Required action: Output the line that contains "L0_cond_b: float32 [512]" and each line after it in the listing, exactly as they appear, through the very last line.

Records shown:
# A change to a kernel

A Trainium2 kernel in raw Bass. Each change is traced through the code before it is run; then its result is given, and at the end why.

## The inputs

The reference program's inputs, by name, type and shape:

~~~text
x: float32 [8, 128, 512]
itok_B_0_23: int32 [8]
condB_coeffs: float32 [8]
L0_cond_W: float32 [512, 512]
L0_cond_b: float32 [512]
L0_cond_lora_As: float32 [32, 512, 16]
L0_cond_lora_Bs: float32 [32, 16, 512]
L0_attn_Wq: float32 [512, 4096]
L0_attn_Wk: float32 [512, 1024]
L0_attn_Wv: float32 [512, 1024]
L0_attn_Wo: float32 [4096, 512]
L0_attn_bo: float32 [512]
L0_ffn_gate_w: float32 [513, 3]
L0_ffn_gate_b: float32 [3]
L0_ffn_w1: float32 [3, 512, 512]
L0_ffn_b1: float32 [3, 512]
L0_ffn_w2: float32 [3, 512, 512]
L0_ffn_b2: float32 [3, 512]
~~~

Exercise solution:
L0_cond_b: float32 [512]
L0_cond_lora_As: float32 [32, 512, 16]
L0_cond_lora_Bs: float32 [32, 16, 512]
L0_attn_Wq: float32 [512, 4096]
L0_attn_Wk: float32 [512, 1024]
L0_attn_Wv: float32 [512, 1024]
L0_attn_Wo: float32 [4096, 512]
L0_attn_bo: float32 [512]
L0_ffn_gate_w: float32 [513, 3]
L0_ffn_gate_b: float32 [3]
L0_ffn_w1: float32 [3, 512, 512]
L0_ffn_b1: float32 [3, 512]
L0_ffn_w2: float32 [3, 512, 512]
L0_ffn_b2: float32 [3, 512]
~~~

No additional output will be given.